Syllabus info


Signals and noise. Introduction to measurements, errors and statistical distributions. Mathematical treatment of signals and noise in the time and in the frequency domain. Signal-to-Noise ratio (S/N). Autocorrelation functions, energy and power spectra. Noise sources in electronic circuits and sensors. Main types of noise spectra.

Extracting signals from noise. Linear filters with constant parameters and with time-variant parameters, action on signals and noise and resultant S/N. Pulse-signals and constant-parameter low-pass filters; Gated Integrator (GI); Boxcar Integrator (BI); Sample-and-Hold (S&H) and fast samplers; discrete filtering by sampling and weighted average of samples. Optimum filtering for pulse-amplitude measurements, significance and practical usefulness. Noise with 1/f spectrum: characteristic features and ensuing problems, filtering approach. Constant-parameter high-pass filters; correlated double sampling (CDS) and further developments; Baseline Restorer (BLR). Periodic signals and constant-parameter resonant filters; modulation of signals and noise; Lock-in Amplifier (LIA), analog and digital implementations of LIAs. 
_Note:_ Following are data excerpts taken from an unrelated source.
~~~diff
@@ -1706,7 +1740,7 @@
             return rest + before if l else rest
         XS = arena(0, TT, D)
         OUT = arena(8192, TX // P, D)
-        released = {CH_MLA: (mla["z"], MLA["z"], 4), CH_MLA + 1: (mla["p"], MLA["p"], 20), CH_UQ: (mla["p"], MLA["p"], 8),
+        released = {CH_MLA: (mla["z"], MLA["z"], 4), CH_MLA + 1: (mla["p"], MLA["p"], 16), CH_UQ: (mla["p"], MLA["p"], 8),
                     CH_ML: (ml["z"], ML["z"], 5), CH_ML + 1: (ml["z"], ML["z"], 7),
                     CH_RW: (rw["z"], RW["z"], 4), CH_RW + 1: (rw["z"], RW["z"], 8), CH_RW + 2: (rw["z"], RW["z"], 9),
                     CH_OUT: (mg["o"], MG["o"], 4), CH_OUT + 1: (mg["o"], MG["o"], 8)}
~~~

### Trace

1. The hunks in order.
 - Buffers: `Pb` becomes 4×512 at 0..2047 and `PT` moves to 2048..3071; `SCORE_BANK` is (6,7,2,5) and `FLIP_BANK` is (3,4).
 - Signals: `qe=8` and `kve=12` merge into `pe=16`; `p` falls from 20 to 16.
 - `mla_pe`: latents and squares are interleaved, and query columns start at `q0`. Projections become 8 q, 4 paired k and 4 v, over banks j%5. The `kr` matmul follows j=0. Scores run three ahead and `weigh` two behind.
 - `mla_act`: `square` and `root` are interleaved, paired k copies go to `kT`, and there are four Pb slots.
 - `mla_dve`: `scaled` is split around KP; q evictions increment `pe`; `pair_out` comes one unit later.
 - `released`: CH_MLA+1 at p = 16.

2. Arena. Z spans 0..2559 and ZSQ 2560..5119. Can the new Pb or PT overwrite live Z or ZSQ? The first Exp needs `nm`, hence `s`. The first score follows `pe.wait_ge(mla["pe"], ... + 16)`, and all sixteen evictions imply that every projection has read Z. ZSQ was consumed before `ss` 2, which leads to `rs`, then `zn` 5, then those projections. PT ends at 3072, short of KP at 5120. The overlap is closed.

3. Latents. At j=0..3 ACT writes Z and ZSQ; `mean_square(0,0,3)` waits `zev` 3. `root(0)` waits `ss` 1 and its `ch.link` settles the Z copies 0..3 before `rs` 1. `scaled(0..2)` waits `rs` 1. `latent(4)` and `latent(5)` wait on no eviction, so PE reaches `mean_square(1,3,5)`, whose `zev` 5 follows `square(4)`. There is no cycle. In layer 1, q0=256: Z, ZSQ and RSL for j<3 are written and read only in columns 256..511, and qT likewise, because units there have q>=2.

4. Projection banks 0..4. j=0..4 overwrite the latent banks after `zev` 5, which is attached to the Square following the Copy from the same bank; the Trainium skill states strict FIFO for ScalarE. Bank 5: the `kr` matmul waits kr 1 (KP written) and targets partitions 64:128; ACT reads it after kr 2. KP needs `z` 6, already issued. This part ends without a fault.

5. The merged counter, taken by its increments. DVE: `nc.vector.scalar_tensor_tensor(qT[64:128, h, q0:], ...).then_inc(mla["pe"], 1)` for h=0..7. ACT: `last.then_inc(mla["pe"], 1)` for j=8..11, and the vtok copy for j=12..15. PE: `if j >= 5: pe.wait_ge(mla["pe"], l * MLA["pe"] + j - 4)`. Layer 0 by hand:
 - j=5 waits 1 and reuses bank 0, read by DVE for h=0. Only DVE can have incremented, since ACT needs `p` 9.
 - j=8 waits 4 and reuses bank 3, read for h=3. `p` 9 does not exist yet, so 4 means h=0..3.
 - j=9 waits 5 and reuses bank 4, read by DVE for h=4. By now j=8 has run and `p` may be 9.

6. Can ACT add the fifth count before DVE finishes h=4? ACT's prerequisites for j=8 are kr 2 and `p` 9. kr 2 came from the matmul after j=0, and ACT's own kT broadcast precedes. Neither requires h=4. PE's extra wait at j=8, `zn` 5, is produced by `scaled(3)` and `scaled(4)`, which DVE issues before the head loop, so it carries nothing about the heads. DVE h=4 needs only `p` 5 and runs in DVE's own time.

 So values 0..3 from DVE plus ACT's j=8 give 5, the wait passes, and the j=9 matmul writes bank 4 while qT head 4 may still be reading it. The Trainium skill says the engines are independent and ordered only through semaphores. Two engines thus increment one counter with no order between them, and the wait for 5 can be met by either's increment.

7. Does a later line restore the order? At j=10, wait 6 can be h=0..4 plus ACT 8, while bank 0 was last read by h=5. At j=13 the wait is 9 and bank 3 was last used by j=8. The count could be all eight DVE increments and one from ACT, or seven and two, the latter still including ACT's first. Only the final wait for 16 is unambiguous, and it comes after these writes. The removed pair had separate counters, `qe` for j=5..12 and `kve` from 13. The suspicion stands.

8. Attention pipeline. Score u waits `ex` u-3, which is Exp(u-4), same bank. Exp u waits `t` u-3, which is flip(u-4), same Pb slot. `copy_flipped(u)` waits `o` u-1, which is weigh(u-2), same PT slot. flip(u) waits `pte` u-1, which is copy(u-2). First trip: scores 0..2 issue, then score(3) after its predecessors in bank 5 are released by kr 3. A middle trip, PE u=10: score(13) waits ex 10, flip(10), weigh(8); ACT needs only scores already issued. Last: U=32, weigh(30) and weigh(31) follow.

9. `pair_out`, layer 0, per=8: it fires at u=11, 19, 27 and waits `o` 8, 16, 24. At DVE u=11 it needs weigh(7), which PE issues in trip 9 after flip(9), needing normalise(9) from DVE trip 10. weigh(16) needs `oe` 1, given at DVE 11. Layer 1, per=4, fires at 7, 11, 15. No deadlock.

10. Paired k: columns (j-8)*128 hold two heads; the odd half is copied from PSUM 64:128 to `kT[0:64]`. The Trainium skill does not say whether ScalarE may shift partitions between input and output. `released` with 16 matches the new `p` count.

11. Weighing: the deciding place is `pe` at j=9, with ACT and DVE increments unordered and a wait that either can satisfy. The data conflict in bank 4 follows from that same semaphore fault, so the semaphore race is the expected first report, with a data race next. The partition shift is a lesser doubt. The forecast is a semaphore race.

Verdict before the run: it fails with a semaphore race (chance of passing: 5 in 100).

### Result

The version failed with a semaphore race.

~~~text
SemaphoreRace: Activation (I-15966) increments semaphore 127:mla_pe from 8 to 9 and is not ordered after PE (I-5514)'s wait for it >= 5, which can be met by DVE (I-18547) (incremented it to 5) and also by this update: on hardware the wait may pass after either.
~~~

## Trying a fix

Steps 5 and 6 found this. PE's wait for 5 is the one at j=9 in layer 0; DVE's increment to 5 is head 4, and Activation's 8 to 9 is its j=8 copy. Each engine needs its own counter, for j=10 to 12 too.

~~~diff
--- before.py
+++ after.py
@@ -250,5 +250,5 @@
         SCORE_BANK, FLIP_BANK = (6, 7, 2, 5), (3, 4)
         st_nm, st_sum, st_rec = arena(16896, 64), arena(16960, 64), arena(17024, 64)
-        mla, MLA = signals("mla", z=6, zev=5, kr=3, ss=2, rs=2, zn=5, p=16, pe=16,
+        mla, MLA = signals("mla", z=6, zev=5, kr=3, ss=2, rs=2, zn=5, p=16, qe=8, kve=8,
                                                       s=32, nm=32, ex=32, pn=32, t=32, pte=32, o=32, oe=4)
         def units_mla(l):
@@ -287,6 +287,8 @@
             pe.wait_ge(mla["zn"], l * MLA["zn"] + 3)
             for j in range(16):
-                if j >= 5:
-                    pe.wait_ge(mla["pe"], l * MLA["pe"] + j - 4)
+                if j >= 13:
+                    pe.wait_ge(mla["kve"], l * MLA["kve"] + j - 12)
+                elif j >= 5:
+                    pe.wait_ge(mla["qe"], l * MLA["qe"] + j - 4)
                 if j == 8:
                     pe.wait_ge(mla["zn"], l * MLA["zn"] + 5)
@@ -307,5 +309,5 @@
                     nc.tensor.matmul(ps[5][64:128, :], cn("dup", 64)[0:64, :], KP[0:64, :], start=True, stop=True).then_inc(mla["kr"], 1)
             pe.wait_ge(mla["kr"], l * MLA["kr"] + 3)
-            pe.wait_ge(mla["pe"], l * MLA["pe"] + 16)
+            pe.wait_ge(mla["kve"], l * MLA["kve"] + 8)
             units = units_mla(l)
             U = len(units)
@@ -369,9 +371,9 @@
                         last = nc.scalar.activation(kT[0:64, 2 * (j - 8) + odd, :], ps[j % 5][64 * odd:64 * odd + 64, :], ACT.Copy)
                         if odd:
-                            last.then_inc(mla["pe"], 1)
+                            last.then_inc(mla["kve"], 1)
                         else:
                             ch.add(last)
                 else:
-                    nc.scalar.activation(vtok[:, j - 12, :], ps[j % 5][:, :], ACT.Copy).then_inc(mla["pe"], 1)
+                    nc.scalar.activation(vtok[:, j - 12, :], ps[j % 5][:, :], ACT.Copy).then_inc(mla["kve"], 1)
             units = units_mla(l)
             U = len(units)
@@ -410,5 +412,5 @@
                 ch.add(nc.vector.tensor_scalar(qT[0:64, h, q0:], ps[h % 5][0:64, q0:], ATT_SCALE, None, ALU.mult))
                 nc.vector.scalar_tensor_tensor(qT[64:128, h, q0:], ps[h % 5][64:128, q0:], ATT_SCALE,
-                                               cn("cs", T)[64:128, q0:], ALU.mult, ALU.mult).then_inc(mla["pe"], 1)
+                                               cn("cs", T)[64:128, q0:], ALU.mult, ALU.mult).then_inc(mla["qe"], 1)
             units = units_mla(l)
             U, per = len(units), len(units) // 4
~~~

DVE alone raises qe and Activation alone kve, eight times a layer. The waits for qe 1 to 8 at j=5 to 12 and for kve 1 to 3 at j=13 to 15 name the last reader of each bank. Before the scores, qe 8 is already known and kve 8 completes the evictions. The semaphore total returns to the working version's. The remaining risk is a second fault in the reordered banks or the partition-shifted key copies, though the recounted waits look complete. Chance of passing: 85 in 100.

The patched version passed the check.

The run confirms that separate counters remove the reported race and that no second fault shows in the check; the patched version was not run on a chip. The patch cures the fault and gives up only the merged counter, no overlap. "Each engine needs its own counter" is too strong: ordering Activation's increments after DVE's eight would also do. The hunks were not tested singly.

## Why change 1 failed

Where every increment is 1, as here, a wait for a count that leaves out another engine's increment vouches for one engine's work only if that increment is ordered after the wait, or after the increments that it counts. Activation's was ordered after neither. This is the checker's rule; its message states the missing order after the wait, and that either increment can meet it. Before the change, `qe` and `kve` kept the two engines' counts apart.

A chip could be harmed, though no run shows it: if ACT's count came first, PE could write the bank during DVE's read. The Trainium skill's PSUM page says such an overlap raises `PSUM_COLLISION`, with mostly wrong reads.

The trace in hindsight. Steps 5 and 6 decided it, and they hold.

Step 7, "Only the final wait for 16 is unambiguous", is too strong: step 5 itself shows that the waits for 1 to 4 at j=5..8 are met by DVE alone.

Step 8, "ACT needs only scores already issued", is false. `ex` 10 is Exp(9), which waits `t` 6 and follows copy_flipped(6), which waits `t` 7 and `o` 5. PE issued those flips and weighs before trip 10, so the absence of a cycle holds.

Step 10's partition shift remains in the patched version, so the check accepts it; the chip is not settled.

Sensors. The physical principles of their operationis discussed; the device structure and technology; characteristic features and electrical parameters; output signals and information content; equivalent electric circuit; internal noise. Photodetectors: vacuum tube and semiconductor photodiodes; photoconductors; Photomultiplier tubes (PMT), avalanche photodiodes (APD) and single-photon avalanche diodes (SPAD); analog and digital detection, single-photon counting (SPC) and time-correlated single- photon counting (TCSPC). Temperature Sensors: thermo resistances. Strain and Force Sensors: strain gauges sensors.